The murder mystery here intrigued me. I did what one does when reading a murder mystery: the add and subtract calculations that cause one to pick a favorite candidate as the murderer.

The historical references educated and saddened me. "The Forest of Souls" references some lesser known horrors of the World-War-II era - not the more famous Auschwitz but the lesser known Maly Trostenets extermination camp, and the uncounted thousands, forgotten by the wider world, murdered by Soviets in the Kurapaty Forest.

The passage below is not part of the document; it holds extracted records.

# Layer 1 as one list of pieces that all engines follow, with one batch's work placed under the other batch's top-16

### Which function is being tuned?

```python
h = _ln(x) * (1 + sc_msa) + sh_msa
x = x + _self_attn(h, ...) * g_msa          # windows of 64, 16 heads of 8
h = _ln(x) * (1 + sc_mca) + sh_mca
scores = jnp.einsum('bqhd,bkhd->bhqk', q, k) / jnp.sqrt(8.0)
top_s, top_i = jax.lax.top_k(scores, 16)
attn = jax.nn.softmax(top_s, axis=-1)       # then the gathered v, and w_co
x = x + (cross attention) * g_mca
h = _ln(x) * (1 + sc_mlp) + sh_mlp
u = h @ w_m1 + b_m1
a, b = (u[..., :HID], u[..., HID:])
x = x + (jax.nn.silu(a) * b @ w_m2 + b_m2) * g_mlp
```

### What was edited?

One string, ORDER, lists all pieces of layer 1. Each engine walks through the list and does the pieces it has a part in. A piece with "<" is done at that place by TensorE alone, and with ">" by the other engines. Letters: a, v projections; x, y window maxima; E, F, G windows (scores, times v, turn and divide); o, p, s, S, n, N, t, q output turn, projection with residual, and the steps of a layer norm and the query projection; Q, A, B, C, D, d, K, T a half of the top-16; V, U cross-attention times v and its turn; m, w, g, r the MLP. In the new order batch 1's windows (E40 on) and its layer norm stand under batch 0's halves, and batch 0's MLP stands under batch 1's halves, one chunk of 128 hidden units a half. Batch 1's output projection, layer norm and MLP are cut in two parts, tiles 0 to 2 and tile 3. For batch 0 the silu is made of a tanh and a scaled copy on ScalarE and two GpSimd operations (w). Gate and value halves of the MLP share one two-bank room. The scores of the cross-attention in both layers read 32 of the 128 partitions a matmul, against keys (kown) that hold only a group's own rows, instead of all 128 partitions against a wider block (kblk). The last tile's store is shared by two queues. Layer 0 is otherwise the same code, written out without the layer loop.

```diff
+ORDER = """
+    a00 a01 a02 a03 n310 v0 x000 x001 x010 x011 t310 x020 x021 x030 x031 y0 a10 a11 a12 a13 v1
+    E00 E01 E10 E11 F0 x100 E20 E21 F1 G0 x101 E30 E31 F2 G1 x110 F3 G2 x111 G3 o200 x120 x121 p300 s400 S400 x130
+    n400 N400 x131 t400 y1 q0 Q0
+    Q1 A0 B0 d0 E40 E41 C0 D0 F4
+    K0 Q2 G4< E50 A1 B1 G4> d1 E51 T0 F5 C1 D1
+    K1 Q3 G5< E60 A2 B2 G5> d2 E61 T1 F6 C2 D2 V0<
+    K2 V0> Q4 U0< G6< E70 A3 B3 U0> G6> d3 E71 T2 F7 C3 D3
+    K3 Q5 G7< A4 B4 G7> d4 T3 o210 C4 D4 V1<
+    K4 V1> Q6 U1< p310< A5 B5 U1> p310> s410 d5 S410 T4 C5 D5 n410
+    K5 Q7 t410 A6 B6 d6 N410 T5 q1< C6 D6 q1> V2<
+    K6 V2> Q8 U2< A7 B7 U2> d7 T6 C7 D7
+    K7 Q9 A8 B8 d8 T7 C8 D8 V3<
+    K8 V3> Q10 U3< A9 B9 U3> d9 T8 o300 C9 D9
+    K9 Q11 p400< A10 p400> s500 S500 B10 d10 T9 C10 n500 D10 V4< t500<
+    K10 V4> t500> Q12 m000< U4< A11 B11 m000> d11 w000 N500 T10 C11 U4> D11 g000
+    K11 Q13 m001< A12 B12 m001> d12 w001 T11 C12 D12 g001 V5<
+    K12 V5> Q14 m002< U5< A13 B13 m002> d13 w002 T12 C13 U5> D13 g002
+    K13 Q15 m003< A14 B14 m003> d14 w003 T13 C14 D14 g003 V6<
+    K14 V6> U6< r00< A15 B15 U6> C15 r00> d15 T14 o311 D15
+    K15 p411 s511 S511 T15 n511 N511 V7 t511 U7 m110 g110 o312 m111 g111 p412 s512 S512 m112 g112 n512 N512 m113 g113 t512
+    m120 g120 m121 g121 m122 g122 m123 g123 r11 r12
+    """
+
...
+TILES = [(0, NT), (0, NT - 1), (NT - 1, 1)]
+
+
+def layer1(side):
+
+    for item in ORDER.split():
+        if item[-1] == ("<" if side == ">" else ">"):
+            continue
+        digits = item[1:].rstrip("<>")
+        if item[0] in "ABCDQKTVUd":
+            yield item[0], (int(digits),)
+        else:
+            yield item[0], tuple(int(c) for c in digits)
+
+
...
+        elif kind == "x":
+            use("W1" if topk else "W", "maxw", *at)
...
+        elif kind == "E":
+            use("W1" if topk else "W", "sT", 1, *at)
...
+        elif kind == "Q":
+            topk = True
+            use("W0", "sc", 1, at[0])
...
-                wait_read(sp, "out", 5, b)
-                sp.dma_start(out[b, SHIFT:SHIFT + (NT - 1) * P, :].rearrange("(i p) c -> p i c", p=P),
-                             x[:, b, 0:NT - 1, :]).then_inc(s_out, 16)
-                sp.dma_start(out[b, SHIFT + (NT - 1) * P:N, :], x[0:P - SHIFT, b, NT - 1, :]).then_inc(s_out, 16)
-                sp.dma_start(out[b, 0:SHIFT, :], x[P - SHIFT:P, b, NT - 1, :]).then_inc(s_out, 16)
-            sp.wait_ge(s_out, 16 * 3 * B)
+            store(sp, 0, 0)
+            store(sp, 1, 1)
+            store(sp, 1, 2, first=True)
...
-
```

One very worthy feature of "The Forest of Souls" is that one can read it as one likes. If you really just want a beach book, a murder mystery, you can choose not to linger on the passages that touch on atrocity. But if you want to ponder these passages and everything they imply, you have a book to chew on for a long time. Danuta Reah, writing here under the pseudonym Carla Banks, keeps her cards close to her chest. She does not harangue or push an agenda. It's clear, though, that she cares about the millions killed in places most people haven't even heard about, and the diabolically complex patchwork of competing ideologies and atrocities that dropped like a curse on the peasants and working people of Eastern Europe in the twentieth century.

Garne
In the woods around Minsk children wander towards the house of a witch, Baba Yaga, whose house stands on chicken legs behind a fence hung with the heads of people she's killed. Mass graves in the Kurapaty Forest and long-dead fingers stretch out towards the present to Faith Lange and her grandfather, Marek, whose memories of the second world war still haunt him.

Story telling in the age-old format weaving shadows with threads coloured scarlet and black, murder and secrets.